Tous les deux, nous avons très bien aimé cette pièce. Nous avons ri et passé un agréble moment.

Les chroniques de Riddick

Dimanche 12 septembre 2004
Sans être une suite de l'excellent film "Pitch Black", dont l'ambiance était mystérieuse et suscitait de l'angoisse, ce film reprend le même personnage principal à l'identité trouble : Riddick.

Les chroniques de RiddickRésumé : Une lourde menace pèse sur l'univers. Planète après planète, les féroces Necrommongers étendent leur empire, ne laissant aux populations conquises qu'une alternative : se convertir ou mourir. Parmi les plus avisés des opprimés, il apparaît nécessaire de faire appel au mal afin de combattre le mal. C'est ainsi que le plus improbable sauveur de la galaxie, un mercenaire misanthrope, taciturne et hyper-violent, Riddick, est appelé à la rescousse… (Source : CINEFIL)



L'histoire se révèle complètement farfelue, extrêmement mince et sans aucune surprise.

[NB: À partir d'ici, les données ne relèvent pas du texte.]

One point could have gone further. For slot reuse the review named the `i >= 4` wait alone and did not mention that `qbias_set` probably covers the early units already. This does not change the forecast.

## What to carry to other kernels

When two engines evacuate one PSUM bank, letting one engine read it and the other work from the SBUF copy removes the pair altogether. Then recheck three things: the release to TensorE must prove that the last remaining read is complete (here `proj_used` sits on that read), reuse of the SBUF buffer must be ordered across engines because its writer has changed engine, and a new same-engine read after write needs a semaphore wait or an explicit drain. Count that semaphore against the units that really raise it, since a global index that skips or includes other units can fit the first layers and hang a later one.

Il y a une surenchère de scènes d'actions, peu intéressantes et assez violentes. Un seul bon point, du point de vue esthétique et graphique, il y a de jolies séquences.
 
A conseiller uniquement aux amateurs de divertissement bourrin.

Requiem en ré mineur (W.A. MOZART)

Wolfang Amadeus MOZART

Wolfang Amadeus MOZART

Nous avons été écouté le Requiem en ré mineur, KV 626 de Wolfang Amadeus Mozart (1756-1791) dans la Sainte Chapelle de l’île Saint-Louis.

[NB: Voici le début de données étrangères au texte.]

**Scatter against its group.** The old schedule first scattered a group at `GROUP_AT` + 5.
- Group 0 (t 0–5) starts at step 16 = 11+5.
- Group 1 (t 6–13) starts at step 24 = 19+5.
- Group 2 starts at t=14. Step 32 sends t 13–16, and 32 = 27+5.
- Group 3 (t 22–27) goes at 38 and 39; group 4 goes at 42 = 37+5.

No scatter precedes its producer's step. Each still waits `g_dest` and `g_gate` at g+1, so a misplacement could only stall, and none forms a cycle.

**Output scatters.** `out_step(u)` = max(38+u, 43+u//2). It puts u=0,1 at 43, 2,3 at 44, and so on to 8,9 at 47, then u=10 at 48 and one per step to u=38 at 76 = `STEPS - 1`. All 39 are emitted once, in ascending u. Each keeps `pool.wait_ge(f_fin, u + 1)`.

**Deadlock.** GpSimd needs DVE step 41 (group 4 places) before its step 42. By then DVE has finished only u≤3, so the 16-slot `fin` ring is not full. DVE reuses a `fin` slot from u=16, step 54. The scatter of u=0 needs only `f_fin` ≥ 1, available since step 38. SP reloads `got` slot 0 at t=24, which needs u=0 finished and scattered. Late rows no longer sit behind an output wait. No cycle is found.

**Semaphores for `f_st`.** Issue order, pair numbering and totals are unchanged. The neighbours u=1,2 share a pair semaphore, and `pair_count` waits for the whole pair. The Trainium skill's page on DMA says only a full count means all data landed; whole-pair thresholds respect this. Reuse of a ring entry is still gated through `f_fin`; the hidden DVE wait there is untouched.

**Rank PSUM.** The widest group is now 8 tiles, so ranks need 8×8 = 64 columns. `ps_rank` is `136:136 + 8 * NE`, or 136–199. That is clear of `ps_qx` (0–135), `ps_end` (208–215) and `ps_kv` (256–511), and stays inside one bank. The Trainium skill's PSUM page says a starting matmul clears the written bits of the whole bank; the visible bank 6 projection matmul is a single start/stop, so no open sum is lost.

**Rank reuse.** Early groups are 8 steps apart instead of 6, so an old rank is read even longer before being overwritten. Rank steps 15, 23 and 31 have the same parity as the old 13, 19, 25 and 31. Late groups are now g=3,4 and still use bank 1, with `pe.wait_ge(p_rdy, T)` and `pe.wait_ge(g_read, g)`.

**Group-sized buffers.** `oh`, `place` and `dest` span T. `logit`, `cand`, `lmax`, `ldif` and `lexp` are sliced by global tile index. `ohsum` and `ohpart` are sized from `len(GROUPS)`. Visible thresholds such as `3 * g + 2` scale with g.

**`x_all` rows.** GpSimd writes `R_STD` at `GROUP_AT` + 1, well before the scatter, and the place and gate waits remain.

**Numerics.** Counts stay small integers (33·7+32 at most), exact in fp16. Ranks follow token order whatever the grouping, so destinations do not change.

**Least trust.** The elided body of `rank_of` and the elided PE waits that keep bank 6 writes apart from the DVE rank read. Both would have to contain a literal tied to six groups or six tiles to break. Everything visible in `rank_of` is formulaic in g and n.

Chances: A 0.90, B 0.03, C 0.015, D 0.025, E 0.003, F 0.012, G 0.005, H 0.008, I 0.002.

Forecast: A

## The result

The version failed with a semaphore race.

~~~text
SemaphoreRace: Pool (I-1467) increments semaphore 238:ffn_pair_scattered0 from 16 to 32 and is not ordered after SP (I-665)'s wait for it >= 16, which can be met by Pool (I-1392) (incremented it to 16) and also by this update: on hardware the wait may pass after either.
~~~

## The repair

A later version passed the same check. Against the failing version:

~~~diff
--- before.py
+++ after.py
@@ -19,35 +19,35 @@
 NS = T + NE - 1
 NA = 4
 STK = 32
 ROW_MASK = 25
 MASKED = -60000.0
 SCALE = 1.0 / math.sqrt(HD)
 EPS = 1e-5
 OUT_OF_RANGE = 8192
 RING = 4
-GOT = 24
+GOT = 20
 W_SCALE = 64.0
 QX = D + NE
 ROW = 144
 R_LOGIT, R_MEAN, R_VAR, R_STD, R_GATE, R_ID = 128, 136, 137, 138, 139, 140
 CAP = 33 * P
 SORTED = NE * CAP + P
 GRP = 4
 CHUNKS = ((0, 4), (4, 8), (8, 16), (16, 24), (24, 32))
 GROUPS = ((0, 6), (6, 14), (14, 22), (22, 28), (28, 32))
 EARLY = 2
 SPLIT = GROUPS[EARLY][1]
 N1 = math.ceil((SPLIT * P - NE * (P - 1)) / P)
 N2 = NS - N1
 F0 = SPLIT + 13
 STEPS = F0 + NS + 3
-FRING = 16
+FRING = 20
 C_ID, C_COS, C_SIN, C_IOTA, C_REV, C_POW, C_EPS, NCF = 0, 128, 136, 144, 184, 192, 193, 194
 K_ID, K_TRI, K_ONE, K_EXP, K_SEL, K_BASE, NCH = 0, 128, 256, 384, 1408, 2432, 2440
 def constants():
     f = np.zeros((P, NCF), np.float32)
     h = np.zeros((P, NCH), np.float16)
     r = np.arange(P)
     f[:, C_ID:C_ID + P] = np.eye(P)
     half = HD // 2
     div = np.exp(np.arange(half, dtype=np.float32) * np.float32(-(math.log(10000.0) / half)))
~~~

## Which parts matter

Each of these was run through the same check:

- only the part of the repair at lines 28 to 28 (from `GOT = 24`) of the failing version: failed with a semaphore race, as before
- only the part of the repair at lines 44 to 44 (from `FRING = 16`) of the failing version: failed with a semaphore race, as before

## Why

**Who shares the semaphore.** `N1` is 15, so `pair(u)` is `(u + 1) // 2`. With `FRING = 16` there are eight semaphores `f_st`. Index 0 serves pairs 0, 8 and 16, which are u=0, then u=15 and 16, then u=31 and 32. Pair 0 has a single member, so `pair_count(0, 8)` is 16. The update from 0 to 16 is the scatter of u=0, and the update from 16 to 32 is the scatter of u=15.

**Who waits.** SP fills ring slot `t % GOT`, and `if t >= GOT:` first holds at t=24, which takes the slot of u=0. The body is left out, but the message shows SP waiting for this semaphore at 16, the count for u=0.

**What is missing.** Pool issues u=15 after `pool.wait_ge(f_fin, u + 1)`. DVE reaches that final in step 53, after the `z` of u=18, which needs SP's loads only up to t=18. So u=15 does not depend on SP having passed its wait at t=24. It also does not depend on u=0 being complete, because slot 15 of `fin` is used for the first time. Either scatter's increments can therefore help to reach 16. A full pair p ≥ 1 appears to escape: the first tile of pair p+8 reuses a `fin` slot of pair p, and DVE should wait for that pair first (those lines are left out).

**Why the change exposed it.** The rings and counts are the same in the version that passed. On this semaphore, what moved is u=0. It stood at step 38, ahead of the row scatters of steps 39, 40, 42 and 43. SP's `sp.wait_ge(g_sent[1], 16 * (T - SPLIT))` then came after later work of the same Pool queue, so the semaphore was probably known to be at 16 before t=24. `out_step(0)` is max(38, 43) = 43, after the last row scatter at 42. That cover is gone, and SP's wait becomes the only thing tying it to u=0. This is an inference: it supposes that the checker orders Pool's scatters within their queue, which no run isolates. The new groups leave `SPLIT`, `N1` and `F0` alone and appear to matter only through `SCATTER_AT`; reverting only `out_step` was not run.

C’est sur la commande on ne peut plus mystérieuse de Leutberg, intendant du comte Walsegg zu Stuppach, que Wolfang Amadeus Mozart commence en juillet 1791 l’écriture du Requiem. Son dernier chef d’œuvre sera composé sur son lit de mort et il ne pourra l’achever car la mort l’emportera le 5 décembre 1791. L’œuvre est bouleversante d’émotions.

Il est curieux de constater que l’œuvre la plus célèbre de Mozart, le Requiem, n’est pas entièrement de sa main. Cependant, de façon certaine, on sait que les deux premiers morceaux Requiem et Kyrie sont entièrement de la main de Mozart, y compris pour l’orchestration, ce sont les deux seuls morceaux qu’il a pu achever en totalité, le reste est en grande partie de la main de Mozart avec finition pour l’orchestration de Süssmayr, enfin le Sanctus, le Benedictus et l’Agnus Dei sont tout entiers de Süssmayr, élève de Mozart.

Grâce à un ami de Mai Trang, qui travaille là-bas, nous étions très bien placés. L’acoustique de la chapelle est très bonne. Nous avons eu droit à un concert de très bonne qualité. Les interprètes étaient excellents.

Nous avons passé un très reposant moment en écoutant l’une des plus belles pages de la musique classique.